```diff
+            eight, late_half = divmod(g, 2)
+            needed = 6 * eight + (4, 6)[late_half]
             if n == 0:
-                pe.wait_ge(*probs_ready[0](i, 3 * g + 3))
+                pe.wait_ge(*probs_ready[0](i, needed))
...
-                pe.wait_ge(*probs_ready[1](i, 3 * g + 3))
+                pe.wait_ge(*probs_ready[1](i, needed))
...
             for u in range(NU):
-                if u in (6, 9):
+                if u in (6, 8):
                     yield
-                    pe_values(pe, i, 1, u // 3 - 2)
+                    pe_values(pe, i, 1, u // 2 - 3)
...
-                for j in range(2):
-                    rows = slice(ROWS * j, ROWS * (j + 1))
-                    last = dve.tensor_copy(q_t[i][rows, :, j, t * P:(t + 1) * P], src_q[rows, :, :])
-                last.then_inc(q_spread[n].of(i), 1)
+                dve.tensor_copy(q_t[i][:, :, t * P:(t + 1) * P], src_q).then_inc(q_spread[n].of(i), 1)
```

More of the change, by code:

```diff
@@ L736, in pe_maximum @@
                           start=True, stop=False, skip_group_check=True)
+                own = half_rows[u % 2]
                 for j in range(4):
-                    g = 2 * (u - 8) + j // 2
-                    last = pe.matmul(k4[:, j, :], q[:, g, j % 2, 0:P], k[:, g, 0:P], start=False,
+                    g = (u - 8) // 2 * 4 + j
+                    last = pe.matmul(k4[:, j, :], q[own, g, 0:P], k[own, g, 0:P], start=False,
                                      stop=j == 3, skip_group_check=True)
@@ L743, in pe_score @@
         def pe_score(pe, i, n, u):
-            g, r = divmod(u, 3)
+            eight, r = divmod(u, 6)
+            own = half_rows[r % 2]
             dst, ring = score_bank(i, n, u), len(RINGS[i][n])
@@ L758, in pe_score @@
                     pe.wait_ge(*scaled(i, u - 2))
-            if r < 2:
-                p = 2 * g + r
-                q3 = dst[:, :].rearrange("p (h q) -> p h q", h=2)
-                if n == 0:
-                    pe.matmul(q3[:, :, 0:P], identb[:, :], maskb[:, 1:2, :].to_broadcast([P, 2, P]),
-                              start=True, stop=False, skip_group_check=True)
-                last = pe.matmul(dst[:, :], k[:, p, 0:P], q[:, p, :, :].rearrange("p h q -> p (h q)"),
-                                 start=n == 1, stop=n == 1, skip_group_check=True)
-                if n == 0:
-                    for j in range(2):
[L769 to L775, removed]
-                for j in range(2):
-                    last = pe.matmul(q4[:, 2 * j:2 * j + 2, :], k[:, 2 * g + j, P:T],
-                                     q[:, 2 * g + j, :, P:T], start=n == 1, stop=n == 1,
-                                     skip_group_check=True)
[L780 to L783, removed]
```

= About this exercise =
Copy every record above exactly as it stands.

= Answer for this exercise =
```diff
+            eight, late_half = divmod(g, 2)
+            needed = 6 * eight + (4, 6)[late_half]
             if n == 0:
-                pe.wait_ge(*probs_ready[0](i, 3 * g + 3))
+                pe.wait_ge(*probs_ready[0](i, needed))
...
-                pe.wait_ge(*probs_ready[1](i, 3 * g + 3))
+                pe.wait_ge(*probs_ready[1](i, needed))
...
             for u in range(NU):
-                if u in (6, 9):
+                if u in (6, 8):
                     yield
-                    pe_values(pe, i, 1, u // 3 - 2)
+                    pe_values(pe, i, 1, u // 2 - 3)
...
-                for j in range(2):
-                    rows = slice(ROWS * j, ROWS * (j + 1))
-                    last = dve.tensor_copy(q_t[i][rows, :, j, t * P:(t + 1) * P], src_q[rows, :, :])
-                last.then_inc(q_spread[n].of(i), 1)
+                dve.tensor_copy(q_t[i][:, :, t * P:(t + 1) * P], src_q).then_inc(q_spread[n].of(i), 1)
```

More of the change, by code:

```diff
@@ L736, in pe_maximum @@
                           start=True, stop=False, skip_group_check=True)
+                own = half_rows[u % 2]
                 for j in range(4):
-                    g = 2 * (u - 8) + j // 2
-                    last = pe.matmul(k4[:, j, :], q[:, g, j % 2, 0:P], k[:, g, 0:P], start=False,
+                    g = (u - 8) // 2 * 4 + j
+                    last = pe.matmul(k4[:, j, :], q[own, g, 0:P], k[own, g, 0:P], start=False,
                                      stop=j == 3, skip_group_check=True)
@@ L743, in pe_score @@
         def pe_score(pe, i, n, u):
-            g, r = divmod(u, 3)
+            eight, r = divmod(u, 6)
+            own = half_rows[r % 2]
             dst, ring = score_bank(i, n, u), len(RINGS[i][n])
@@ L758, in pe_score @@
                     pe.wait_ge(*scaled(i, u - 2))
-            if r < 2:
-                p = 2 * g + r
-                q3 = dst[:, :].rearrange("p (h q) -> p h q", h=2)
-                if n == 0:
-                    pe.matmul(q3[:, :, 0:P], identb[:, :], maskb[:, 1:2, :].to_broadcast([P, 2, P]),
-                              start=True, stop=False, skip_group_check=True)
-                last = pe.matmul(dst[:, :], k[:, p, 0:P], q[:, p, :, :].rearrange("p h q -> p (h q)"),
-                                 start=n == 1, stop=n == 1, skip_group_check=True)
-                if n == 0:
-                    for j in range(2):
[L769 to L775, removed]
-                for j in range(2):
-                    last = pe.matmul(q4[:, 2 * j:2 * j + 2, :], k[:, 2 * g + j, P:T],
-                                     q[:, 2 * g + j, :, P:T], start=n == 1, stop=n == 1,
-                                     skip_group_check=True)
[L780 to L783, removed]
```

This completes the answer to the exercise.